KER-065 is a novel ligand trap designed to inhibit myostatin and activin A, which may increase skeletal muscle regeneration and strength while reducing body fat and muscle fibrosis. The company is advancing the drug candidate into Phase 2 clinical trials for DMD patients.
"Receiving Orphan Drug designation for KER-065 highlights the significant unmet medical need for patients with DMD," said Jasbir S. Seehra, President and Chief Executive Officer of Keros.
The FDA designation, which applies to therapies addressing rare diseases affecting fewer than 200,000 people in the United States, provides potential benefits including tax credits for clinical testing, waiver or partial payment of FDA application fees, and seven years of market exclusivity upon approval.
DMD is the most common form of muscular dystrophy, affecting approximately one in every 3,500 male births worldwide according to the National Organization for Rare Disorders. The genetic disorder causes progressive muscle degeneration due to the absence of dystrophin protein, leading to muscle weakness, loss of mobility, and eventually respiratory and cardiac complications.
Keros Therapeutics is a clinical-stage biopharmaceutical company focused on developing therapeutics that target the transforming growth factor-beta (TGF-β) family of proteins. The company’s most advanced product candidate, elritercept, is being developed for cytopenias in patients with myelodysplastic syndrome and myelofibrosis. With a healthy current ratio of 21.11 and strong financial metrics, including positive earnings in the last twelve months, the company demonstrates robust operational efficiency. For detailed financial analysis and real-time updates, visit InvestingPro.
This article is based on a press release statement from Keros Therapeutics.

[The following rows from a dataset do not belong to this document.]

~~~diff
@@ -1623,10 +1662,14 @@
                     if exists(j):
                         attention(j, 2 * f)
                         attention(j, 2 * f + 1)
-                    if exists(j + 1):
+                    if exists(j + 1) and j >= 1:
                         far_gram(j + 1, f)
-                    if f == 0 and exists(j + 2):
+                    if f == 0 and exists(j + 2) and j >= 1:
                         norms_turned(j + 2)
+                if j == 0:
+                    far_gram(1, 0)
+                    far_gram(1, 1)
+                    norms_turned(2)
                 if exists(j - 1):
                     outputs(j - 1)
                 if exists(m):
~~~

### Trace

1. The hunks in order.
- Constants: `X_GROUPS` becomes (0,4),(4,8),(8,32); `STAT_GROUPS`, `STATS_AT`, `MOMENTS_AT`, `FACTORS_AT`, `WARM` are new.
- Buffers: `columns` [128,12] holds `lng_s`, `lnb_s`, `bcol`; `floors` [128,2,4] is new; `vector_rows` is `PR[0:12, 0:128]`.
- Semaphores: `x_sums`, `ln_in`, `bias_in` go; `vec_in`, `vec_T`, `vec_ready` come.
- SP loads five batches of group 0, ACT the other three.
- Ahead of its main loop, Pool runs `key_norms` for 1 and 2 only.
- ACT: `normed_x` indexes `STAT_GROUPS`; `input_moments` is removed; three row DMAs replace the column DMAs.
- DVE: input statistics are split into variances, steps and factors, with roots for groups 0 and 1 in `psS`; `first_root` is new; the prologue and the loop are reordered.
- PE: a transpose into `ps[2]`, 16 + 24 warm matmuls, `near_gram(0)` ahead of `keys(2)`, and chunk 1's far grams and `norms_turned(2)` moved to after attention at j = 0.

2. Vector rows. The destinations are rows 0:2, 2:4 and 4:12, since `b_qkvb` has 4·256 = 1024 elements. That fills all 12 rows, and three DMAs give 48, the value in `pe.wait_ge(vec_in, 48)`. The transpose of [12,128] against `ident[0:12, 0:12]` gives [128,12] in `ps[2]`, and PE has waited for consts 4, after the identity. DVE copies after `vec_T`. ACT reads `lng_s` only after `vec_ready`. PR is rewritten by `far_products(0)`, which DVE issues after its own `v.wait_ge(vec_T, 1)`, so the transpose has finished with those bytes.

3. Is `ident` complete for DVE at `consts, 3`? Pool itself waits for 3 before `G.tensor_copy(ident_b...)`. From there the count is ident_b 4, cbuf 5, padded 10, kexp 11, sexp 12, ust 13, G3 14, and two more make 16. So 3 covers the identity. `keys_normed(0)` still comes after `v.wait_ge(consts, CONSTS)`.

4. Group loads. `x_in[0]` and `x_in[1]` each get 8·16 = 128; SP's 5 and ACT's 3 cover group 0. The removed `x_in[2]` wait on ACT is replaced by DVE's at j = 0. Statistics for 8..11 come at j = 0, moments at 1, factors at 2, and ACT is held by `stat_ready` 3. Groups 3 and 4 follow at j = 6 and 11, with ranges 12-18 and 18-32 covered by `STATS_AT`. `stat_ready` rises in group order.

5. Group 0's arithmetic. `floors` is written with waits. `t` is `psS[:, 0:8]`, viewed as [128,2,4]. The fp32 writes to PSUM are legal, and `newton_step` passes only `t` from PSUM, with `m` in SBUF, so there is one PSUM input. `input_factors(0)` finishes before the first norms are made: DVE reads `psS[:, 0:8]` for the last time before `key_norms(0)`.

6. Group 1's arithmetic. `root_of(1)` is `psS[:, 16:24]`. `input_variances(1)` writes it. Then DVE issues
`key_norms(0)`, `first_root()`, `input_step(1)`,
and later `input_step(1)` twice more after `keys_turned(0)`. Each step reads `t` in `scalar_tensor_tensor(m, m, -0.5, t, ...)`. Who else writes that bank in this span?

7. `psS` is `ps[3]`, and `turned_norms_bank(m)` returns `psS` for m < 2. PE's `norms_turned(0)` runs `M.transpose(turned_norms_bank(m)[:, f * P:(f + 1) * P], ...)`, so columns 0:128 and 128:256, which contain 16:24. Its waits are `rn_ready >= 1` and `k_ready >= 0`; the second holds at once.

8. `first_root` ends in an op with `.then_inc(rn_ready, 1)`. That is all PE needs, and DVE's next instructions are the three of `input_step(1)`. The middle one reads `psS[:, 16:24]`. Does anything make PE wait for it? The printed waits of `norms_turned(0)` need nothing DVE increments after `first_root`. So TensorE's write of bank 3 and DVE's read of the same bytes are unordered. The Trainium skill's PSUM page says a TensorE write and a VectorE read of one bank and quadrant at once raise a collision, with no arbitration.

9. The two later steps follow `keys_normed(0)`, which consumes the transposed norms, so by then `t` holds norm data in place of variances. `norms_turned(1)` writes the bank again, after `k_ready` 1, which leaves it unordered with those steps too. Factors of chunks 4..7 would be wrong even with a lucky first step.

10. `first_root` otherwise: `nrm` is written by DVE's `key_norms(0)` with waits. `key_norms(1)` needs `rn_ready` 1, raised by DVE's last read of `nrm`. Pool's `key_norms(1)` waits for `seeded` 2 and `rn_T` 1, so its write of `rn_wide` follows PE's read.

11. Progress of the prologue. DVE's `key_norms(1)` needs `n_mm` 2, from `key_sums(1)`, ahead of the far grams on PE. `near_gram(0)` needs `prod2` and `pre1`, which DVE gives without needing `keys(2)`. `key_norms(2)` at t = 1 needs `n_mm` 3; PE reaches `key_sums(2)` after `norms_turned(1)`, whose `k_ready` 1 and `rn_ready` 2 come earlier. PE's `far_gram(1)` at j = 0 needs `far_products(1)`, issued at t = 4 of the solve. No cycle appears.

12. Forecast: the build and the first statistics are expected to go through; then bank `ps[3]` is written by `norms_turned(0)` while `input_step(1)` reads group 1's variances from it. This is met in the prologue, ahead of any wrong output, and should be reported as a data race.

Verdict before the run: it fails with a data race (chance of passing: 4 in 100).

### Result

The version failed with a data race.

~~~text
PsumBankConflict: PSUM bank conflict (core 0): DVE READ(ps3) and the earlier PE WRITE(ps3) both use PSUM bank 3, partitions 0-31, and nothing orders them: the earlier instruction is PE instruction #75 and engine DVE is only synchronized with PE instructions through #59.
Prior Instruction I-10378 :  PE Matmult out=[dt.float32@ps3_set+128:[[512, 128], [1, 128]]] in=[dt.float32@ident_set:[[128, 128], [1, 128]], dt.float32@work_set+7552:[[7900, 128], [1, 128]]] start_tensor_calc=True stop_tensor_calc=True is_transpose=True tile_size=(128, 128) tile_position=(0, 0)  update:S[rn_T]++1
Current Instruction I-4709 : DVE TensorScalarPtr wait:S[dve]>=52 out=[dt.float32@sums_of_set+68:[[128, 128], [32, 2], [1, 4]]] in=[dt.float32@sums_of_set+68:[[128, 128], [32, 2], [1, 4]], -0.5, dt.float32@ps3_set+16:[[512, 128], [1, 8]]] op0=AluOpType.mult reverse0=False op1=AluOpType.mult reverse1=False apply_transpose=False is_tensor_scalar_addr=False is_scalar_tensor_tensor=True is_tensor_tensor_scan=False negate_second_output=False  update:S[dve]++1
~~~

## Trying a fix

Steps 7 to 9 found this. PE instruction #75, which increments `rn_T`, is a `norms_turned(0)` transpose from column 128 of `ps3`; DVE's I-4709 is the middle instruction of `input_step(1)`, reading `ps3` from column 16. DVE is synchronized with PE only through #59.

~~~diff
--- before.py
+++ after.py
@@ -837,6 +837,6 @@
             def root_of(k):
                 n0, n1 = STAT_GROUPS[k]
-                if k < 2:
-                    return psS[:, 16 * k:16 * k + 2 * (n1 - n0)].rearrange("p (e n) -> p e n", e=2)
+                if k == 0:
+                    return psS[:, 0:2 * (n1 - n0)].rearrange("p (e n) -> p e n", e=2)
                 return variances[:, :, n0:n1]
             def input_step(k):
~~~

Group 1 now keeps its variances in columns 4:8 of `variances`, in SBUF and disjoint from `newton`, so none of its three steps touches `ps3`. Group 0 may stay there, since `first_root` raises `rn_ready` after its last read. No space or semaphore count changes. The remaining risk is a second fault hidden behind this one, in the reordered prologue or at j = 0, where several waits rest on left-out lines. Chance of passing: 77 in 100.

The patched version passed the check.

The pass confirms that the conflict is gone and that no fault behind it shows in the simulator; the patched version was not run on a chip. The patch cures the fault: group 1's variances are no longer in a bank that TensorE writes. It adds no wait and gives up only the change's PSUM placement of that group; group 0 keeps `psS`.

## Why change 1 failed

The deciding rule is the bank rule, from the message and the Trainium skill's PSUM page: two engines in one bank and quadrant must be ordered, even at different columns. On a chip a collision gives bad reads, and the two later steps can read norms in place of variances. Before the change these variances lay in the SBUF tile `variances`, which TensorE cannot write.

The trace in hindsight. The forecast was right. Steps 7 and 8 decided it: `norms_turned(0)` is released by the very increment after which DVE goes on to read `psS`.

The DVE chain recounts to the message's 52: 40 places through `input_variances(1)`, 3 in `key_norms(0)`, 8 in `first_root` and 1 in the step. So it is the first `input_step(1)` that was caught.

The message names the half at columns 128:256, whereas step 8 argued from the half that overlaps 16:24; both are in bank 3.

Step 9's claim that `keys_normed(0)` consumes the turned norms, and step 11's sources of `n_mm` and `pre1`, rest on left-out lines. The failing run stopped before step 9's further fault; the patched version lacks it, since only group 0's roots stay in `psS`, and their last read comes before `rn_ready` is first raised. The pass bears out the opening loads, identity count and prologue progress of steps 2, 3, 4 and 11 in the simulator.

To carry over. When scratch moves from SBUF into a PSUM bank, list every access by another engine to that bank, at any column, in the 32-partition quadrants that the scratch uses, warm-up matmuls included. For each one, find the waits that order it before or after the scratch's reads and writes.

In other recent news, Keros Therapeutics announced a strategic focus on its KER-065 clinical program for Duchenne muscular dystrophy, leading to the discontinuation of cibotercept development due to safety concerns. This shift also included outlicensing elritercept to Takeda, which has started a Phase 3 trial in myelodysplastic syndromes (MDS), triggering a $10 million payment to Keros. Analyst firms have responded to these developments, with H.C. Wainwright lowering its price target for Keros to $20 while maintaining a Buy rating, and BofA Securities downgrading the stock from Buy to Neutral with a new price target of $18. BofA’s decision reflects concerns about the delay in obtaining insights on KER-065 and ongoing safety issues. Meanwhile, Keros plans to return $375 million in excess capital to shareholders following the conclusion of its strategic review. In corporate governance, ADAR1 Capital Management, the largest shareholder, expressed dissatisfaction with two board directors, citing a lack of alignment with shareholder interests. The directors received low levels of support in the recent Annual Meeting, highlighting broader shareholder discontent.